PITTSBURGH, June 18 (UPI) -- Pittsburgh-area congressmen accused the officials at the Pittsburgh veterans hospital of stonewalling on an outbreak of Legionnaires' disease.
The outbreak, caused by bacteria in the hospital's water system, sickened at least 21 patients in 2011 and 2012, causing five deaths. The Pittsburgh Tribune-Review, using documents obtained under the Freedom of Information Act, reported the legionella bacteria had been discovered in the water system as long ago as 2007.
Several area congressmen told the newspaper they had asked for documents and never received them. The hospital is operated by the U.S. Department of Veterans Affairs.
"I want to work together with the VA. I don't want to be playing a cat-and-mouse game," Rep. Tim Murphy, R-Pa., said Monday.
The Tribune-Review reported it also found the U.S. Centers for Disease Control did not examine records on the water system when it investigated the outbreak.
Legionnaires' disease is a type of pneumonia caused by a bacterium first identified in 1976 when an outbreak occurred among American Legion members who had attended a conference at a Philadelphia hotel. The bacterium thrives in stagnant water and can be found in air-conditioning systems, hot tubs and similar places.
Murphy has co-sponsored a bill to require faster reporting on infectious diseases. The House Veterans Affairs Committee is scheduled to hold a hearing on the measure Wednesday.

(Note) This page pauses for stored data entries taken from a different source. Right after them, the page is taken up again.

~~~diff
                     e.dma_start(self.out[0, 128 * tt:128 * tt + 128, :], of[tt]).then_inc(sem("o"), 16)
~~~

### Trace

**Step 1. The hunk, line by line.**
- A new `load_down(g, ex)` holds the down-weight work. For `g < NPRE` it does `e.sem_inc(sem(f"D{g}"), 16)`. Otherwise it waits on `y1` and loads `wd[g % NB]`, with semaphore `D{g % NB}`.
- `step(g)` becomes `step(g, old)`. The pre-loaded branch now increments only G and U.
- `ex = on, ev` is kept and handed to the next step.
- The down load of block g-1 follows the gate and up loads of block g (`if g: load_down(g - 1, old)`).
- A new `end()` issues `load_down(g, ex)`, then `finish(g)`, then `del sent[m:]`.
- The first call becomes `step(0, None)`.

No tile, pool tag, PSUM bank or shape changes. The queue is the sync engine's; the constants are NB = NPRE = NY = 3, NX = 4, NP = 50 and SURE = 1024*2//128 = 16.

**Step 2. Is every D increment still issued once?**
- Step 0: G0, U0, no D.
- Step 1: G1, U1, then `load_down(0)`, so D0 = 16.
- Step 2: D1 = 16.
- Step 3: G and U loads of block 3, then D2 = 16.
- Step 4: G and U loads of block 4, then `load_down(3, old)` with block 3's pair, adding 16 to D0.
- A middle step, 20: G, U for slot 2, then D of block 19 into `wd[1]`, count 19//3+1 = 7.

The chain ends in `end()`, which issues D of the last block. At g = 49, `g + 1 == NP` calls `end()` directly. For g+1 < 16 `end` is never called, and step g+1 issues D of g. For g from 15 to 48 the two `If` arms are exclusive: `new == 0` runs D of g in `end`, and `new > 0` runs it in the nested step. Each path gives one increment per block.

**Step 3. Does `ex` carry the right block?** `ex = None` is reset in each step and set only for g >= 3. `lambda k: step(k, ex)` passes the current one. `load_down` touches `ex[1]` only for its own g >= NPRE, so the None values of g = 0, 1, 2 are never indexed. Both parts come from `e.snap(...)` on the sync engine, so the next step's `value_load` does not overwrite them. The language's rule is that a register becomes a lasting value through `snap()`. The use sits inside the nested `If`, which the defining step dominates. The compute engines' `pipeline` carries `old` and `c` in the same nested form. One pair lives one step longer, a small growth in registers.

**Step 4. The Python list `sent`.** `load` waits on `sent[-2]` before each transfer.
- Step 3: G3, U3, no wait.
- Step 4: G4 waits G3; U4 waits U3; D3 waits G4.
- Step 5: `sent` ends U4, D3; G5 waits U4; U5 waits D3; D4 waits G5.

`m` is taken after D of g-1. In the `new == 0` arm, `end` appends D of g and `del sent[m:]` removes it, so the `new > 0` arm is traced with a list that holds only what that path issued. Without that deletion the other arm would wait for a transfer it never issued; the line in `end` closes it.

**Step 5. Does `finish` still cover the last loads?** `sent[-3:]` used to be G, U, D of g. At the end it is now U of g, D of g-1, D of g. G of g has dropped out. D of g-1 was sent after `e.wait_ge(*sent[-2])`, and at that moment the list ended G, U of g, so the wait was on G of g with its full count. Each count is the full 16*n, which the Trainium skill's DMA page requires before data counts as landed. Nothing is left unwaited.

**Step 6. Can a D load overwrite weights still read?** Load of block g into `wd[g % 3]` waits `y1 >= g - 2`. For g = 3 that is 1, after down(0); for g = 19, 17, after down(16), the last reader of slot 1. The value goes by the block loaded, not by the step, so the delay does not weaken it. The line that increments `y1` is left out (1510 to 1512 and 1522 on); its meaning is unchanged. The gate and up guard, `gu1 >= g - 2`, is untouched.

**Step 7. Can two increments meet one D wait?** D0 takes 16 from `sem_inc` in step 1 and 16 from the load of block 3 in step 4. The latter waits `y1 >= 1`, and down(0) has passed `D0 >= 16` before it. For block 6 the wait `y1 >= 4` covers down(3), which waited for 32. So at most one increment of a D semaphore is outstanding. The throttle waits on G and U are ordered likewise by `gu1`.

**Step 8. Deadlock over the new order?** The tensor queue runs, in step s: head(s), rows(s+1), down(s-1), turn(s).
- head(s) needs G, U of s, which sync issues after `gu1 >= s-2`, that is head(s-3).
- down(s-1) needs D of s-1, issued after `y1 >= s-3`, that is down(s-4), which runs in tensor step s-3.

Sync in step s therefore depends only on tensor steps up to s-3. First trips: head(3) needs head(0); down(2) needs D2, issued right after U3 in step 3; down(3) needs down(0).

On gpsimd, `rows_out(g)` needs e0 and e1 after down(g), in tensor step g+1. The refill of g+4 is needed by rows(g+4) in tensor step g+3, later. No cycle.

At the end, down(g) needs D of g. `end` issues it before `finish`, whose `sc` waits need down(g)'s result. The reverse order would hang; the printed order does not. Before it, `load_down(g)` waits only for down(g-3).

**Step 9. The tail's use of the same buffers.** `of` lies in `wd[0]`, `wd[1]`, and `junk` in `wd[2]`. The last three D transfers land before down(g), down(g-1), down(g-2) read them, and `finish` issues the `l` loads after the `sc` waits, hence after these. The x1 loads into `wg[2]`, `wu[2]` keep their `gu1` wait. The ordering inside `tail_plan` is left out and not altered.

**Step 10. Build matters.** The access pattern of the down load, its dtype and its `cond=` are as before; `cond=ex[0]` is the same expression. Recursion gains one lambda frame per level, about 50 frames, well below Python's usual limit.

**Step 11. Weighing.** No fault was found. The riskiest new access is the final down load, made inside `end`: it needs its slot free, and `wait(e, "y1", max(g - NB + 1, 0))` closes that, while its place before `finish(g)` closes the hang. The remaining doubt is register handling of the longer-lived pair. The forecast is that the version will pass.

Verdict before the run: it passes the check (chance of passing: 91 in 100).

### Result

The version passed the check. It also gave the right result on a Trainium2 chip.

"These revelations paint a troubling picture of rampant mismanagement and incompetence among some officials within the VA Pittsburgh Healthcare system," said Rep. Jeff Miller, R-Fla., the committee chairman. "Unfortunately, incompetence and mismanagement -- coupled with an extreme reluctance to come clean about the facts -- have defined the department's response to the tragic Legionnaires' disease outbreak in Pittsburgh."